Abstract
Terpene alcohols play an important role in hop aroma, and their stereostructure is closely correlated with aroma characteristics. The stereoisomer distributions among R-(−)- and S-(+)-linalool, nerol and geraniol, S-(−)- and R-(+)-β-citronellol, (2Z,6E)- and (2E,6E)-farnesol in five varieties of Chinese hops were investigated using Headspace-Solid Phase Micro-Extraction Enantioselective-Gas Chromatography-Mass Spectrometry (HS-SPME-EsGC-MS). Different hop varieties showed differences in the stereoisomeric distribution of the terpene alcohols. The R-form of linalool, geraniol, and the R-form of β-citronellol existed in all hop samples; while the S-form of linalool was not detected in any of the varieties tested. A boiling model, using four different timepoints, that mimics whirlpool conditions in the brewhouse was established and the stereoisomeric changes that can occur to different terpene alcohols as a result of boiling were investigated. The two forms of linalool, geraniol and R-(+)-β-citronellol continuously increased across all boiling timepoints.
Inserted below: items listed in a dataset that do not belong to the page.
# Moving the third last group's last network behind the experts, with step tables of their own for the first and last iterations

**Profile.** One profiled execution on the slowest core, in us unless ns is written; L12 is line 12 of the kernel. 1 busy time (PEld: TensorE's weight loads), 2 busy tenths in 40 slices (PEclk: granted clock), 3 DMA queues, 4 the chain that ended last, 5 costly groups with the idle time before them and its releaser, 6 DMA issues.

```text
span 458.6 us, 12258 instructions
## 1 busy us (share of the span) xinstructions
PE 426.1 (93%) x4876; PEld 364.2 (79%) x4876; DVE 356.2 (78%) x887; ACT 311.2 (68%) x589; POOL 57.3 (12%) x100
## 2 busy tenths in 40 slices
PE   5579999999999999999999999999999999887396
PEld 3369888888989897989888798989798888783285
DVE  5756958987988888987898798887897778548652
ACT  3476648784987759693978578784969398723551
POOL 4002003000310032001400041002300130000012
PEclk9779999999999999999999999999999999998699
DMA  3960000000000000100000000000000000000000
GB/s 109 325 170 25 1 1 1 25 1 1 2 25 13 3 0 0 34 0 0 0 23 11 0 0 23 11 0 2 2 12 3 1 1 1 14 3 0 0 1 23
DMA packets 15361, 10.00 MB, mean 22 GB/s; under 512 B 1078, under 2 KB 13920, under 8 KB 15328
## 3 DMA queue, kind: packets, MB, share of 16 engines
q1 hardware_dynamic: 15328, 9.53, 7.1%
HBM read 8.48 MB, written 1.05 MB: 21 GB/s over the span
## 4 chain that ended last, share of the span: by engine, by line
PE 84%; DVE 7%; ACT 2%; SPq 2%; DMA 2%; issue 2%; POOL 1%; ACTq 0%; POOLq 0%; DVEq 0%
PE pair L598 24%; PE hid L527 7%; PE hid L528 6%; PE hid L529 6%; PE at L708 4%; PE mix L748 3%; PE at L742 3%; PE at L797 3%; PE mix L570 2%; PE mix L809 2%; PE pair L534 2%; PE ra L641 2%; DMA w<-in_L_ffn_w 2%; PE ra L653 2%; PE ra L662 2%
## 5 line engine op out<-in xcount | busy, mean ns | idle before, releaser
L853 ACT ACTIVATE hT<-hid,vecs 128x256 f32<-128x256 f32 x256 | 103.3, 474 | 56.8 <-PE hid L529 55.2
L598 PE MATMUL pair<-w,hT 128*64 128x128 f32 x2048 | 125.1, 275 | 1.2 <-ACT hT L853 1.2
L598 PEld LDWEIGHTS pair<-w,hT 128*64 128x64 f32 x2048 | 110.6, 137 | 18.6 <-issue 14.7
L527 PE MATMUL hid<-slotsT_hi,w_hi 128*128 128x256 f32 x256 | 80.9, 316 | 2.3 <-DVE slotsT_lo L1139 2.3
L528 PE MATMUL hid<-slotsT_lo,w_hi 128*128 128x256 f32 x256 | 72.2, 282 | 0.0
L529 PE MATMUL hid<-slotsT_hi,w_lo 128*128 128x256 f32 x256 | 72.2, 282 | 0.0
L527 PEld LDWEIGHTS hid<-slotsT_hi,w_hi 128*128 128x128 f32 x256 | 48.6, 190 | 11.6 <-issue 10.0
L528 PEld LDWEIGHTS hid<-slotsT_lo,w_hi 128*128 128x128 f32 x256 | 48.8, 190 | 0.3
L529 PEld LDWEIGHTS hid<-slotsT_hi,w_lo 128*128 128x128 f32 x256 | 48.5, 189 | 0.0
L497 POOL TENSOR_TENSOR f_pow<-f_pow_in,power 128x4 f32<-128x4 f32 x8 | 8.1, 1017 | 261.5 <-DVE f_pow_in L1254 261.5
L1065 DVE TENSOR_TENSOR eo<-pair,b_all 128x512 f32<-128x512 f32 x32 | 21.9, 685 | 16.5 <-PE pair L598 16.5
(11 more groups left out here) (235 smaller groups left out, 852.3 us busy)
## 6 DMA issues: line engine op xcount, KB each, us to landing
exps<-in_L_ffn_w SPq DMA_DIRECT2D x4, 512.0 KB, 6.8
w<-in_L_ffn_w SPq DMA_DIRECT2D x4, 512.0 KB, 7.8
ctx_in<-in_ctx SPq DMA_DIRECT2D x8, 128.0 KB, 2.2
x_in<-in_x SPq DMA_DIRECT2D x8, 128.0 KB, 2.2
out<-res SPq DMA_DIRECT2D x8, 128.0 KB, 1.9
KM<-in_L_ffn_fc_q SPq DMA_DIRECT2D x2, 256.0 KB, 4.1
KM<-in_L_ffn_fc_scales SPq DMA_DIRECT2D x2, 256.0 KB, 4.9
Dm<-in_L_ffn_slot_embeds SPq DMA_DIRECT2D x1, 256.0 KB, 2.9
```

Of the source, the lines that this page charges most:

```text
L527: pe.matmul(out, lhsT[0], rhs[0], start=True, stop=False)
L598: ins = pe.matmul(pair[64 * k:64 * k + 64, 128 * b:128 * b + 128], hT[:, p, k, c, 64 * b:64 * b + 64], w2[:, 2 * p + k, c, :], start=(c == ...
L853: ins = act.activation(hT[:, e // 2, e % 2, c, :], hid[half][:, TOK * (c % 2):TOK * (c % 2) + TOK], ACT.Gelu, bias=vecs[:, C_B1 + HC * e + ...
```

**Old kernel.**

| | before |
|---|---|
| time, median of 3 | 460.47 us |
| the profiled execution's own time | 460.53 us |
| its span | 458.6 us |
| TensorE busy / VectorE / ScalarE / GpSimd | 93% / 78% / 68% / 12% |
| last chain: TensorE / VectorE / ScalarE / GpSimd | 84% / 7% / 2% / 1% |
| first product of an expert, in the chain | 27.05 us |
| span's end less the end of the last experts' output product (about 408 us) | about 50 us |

Nerol initially decreased in concentration with early boiling timepoints but as boiling continued, it started to increase in concentration. Based on intramolecular rearrangement, geraniol can convert into linalool, β-citronellol, and a small fraction to nerol. Likewise, the conversions of nerol to geraniol and linalool, as well as farnesene into farnesol were observed. Specifically, (2Z,6E)-farnesol was detected only in SA-1 and Lemon hops, and its content fluctuated slightly, which suggested that (2Z,6E)-farnesol was a relatively stable configuration. Cluster analysis (CA) and principal component analysis (PCA) further showed the result on a two-dimensional space. The CA results showed that aroma varieties of hops had essential distinctions in the flavor matrix compared with other varieties. PCA results indicated that geraniol, R-(+)-β-citronellol, (2Z,6E)-, and (2E,6E)-farnesol could be used to discriminate hop varieties; while nerol and two forms of linalool are important components for reflecting the influence of boiling time.
Acknowledgments
We thank the Xinjiang Sapporo Agricultural Science and Technology Development Co., Ltd. and Yumen Tuo Pu Technology Development Co., Ltd for supplying hop samples. The authors thank the test platform in the Ministry Key Laboratory of Oil and Gas Fine Chemicals.
Disclosure Statement
No potential conflict of interest was reported by the author(s).